Aim of the exercise | Show the lines below that contain the string "cores".

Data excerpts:
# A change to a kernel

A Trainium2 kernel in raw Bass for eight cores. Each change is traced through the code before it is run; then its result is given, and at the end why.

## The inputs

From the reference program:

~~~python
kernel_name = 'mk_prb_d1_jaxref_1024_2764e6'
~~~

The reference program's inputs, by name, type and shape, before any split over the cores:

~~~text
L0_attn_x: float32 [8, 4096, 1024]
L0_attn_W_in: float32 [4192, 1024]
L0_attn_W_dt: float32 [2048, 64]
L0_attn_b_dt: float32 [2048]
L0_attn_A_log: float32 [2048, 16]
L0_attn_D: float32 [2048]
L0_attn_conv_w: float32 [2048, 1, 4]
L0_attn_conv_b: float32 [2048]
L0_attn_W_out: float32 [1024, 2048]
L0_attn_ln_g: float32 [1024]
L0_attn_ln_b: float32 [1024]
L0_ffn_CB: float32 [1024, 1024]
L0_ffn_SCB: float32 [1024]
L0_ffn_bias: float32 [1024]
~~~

Written answer |
A Trainium2 kernel in raw Bass for eight cores. Each change is traced through the code before it is run; then its result is given, and at the end why.
The reference program's inputs, by name, type and shape, before any split over the cores:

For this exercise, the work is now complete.